Is US espoused Afghanistan strategy déjà vu Viet Nam?

Listening to General Jack Keane former Vice chief of Staff, U. S. Army explain General David Patraeus’ Afghanistan strategy on the March 9th Charlie Rose show was like being back in the 1960’s and 1970’s and listening to generals William Westmoreland and Maxwell Taylor.   Keane was echoing the approaches of Lyndon Johnson, Richard Nixon, and Henry Kissinger.

Neither Johnson or Nixon contemplated a total victory over North Viet Nam.  Their idea was to punish the North Viet Nam sufficiently to drive them to the bargaining table to conclude a political settlement to the war.  This was done in disregard to centuries of Viet Nam resistance to foreign powers and determination to be self ruled.   What could a few years of military stalemate mean to a nation that thought in terms of centuries?  How could a political settlement be policed without the US returning to the battlefront?

(The so called political settlement that eventually took place was a sham whereby we basically bartered for the return of prisoners and for a year or so to safely withdraw our troops before they took over.  How many remember or have watched the embarrassing scene of the last American’s being evacuated by helicopter from the embassy roof while loyal Viet Namese colleagues were left to their fate, emblematic of the entire disaster?)

Kean repeatedly talked about the punishment being inflicted on the Taliban and how within six month to a year they should be ready to negotiate.  There are two big contradictions to such apparent delusions, although it is questionable that someone as astute as Kean believes what he was saying:

1)       Why do the Taliban need to suffer huge casualties when they can simply withdraw to their homes and make trouble by placing mines and setting of bombs, thus waiting us out.   US policy is to withdraw by 2014, not remain for half a century as has been the case in Korea and which is likely to continue indefinitely.

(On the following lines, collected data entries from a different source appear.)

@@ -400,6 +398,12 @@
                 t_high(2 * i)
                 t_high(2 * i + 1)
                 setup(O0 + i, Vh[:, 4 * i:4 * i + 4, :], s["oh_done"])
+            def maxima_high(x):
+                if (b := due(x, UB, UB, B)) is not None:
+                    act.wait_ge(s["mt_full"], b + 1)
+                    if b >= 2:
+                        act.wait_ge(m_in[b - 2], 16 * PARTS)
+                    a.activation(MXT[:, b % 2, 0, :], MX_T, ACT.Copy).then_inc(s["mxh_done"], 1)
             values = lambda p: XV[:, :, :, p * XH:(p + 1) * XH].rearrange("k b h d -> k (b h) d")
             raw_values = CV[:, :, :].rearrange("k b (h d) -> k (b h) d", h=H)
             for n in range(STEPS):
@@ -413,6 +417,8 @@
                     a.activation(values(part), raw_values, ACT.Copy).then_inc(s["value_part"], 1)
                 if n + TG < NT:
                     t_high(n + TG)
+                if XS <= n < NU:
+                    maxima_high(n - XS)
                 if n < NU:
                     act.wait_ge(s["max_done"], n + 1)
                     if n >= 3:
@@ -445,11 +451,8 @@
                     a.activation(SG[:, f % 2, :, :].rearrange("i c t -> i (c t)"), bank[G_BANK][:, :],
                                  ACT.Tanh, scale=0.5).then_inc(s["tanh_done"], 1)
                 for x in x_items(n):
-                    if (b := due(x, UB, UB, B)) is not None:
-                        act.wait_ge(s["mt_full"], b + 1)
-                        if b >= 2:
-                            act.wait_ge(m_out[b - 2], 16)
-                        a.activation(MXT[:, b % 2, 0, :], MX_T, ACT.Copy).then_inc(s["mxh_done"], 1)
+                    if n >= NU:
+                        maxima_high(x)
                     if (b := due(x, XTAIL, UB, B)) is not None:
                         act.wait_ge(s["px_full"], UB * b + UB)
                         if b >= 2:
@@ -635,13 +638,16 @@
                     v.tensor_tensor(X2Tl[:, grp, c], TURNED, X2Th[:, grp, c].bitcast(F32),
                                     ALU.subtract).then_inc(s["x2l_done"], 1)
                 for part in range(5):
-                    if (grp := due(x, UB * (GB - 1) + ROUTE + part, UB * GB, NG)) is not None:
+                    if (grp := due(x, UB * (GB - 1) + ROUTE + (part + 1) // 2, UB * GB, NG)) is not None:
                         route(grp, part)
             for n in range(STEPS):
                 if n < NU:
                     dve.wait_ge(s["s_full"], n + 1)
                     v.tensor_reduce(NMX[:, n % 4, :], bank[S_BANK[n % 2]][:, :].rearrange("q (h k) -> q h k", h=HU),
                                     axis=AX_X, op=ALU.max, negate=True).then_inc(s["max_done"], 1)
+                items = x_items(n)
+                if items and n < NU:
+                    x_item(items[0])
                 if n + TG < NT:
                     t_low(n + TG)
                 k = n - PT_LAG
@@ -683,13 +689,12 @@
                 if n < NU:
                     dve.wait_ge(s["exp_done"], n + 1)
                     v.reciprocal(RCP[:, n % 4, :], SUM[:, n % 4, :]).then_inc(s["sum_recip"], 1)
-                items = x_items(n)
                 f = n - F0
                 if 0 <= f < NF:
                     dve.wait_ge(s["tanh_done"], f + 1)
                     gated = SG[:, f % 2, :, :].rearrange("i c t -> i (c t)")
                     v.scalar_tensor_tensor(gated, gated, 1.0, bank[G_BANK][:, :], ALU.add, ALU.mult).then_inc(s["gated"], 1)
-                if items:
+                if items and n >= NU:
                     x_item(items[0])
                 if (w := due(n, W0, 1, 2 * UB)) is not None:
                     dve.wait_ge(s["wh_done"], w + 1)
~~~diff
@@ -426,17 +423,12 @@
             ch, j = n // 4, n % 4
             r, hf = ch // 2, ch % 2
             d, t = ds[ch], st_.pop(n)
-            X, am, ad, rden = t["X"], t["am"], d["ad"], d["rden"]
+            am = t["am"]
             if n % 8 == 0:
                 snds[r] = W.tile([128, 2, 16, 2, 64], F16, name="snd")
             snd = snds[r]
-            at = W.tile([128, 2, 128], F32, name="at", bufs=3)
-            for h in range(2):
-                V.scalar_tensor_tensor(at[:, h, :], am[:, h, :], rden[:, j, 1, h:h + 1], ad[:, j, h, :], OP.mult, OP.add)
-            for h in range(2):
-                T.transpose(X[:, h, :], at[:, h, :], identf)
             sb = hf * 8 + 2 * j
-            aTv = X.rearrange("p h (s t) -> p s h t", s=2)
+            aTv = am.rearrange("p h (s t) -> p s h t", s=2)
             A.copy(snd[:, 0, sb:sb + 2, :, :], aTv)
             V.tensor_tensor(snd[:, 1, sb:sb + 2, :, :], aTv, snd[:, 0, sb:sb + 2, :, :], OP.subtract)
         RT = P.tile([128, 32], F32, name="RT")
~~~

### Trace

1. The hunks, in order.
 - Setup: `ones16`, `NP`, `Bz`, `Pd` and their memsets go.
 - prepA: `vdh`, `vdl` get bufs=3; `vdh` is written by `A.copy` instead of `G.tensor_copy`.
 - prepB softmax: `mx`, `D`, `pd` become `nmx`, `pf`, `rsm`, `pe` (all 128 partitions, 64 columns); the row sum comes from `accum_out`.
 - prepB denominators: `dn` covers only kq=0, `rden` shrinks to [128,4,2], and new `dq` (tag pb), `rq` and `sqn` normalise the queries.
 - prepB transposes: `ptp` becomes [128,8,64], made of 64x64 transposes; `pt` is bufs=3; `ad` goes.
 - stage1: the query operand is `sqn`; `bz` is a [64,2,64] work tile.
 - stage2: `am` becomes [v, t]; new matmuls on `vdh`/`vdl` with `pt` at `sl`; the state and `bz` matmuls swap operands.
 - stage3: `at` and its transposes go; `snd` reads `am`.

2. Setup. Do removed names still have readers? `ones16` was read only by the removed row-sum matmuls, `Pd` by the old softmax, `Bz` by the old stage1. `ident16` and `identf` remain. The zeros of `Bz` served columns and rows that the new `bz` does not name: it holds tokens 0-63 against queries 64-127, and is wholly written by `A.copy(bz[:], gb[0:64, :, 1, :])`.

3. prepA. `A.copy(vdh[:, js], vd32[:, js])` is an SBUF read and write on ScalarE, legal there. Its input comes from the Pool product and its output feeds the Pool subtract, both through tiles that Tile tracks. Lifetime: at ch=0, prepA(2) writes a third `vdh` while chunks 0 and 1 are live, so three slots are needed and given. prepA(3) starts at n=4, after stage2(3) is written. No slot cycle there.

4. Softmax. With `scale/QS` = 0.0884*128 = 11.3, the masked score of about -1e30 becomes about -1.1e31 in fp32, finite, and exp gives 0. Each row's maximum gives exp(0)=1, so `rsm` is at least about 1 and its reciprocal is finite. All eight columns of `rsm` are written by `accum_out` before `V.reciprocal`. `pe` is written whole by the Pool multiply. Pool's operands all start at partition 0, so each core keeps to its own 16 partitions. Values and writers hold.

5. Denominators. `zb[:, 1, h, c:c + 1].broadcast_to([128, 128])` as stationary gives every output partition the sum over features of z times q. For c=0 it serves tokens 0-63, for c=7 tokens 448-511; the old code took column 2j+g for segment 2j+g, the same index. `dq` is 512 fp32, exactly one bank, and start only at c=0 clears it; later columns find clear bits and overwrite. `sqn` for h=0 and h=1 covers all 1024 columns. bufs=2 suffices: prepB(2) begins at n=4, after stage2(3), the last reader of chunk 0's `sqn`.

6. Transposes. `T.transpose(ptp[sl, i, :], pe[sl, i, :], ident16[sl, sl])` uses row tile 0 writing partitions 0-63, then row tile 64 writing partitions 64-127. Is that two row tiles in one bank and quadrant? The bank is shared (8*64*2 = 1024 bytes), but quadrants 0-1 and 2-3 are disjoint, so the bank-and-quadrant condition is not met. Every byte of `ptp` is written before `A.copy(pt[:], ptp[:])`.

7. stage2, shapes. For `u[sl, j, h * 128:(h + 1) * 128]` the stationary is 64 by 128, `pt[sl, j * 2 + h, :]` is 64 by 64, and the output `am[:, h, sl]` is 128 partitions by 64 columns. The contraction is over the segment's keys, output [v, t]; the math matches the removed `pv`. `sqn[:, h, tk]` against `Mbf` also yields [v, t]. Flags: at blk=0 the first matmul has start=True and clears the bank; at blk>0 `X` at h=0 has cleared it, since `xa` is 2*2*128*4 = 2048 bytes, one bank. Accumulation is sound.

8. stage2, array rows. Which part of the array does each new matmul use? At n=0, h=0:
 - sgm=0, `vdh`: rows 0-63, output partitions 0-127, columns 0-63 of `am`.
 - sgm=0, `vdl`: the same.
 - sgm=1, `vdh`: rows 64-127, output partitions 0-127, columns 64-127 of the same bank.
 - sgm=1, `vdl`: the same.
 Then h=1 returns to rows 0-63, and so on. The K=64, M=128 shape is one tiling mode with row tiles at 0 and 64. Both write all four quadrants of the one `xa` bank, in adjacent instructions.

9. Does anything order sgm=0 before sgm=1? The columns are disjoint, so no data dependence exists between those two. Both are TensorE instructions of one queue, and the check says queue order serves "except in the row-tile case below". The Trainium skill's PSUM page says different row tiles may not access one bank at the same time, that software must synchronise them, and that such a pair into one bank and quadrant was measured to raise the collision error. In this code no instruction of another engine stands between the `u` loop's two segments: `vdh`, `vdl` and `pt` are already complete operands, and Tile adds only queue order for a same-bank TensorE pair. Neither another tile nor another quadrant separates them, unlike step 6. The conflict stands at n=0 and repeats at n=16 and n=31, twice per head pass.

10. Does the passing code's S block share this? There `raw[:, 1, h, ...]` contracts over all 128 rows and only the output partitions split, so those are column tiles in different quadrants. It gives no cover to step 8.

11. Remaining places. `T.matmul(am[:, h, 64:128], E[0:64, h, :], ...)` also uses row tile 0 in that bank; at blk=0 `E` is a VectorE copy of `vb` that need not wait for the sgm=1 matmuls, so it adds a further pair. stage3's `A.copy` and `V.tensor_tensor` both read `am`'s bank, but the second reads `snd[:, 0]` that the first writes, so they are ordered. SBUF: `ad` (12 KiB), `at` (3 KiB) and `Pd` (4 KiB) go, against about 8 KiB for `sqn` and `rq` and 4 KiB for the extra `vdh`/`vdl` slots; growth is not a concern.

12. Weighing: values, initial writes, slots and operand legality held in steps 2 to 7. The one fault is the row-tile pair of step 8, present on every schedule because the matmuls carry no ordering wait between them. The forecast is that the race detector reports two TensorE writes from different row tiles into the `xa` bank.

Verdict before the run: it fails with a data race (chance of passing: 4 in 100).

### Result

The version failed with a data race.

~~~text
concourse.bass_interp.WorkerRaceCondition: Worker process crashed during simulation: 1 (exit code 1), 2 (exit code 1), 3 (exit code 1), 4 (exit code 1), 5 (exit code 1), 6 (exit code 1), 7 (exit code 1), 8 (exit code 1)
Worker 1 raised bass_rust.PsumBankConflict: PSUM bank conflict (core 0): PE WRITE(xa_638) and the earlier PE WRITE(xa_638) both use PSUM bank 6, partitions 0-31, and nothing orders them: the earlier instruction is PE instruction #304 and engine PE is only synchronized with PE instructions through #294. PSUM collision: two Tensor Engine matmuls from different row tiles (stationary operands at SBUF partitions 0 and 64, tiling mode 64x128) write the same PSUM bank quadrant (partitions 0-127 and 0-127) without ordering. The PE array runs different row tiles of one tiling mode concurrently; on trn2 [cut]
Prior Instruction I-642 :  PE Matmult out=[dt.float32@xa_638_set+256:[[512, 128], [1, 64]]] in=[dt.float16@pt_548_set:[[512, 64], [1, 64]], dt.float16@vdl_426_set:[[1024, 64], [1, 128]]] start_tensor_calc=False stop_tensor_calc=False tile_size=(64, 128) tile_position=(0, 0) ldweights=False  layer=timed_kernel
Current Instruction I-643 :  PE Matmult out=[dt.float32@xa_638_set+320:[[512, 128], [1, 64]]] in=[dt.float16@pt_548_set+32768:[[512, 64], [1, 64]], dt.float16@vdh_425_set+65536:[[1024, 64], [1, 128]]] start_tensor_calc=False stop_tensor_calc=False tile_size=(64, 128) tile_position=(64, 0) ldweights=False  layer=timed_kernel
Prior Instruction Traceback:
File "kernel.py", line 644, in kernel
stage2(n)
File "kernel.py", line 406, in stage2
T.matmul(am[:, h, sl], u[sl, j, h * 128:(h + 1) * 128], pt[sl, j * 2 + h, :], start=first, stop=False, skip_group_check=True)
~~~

2)      Even if we have a so call ‘political settlement’, once the US troops are gone why should the Taliban honor it any more than the North Vietnamese did?

Neither Rose or his distinguished panelists. James Shinn of Princeton University and David Ignatius of The Washington Post, mentioned Viet Nam to challenge the thrust of Keane’s repeated assertion.

How quickly we forget!

One thing they all agreed upon:  The overwhelming corruption of the Afghanistan government and police force.  These are the people we want as allies?  They may be as much our adversaries as the Taliban.  We seem to be on the wrong side of history.

Let’s face it.  We are in Afghanistan for one reason and one reason only:  Fear that a Taliban victory will further destabilize Pakistan and nuclear weapons will find their way into the hands of terrorists.  This is a real problem.   It just may require decades of American military involvement… God forbid!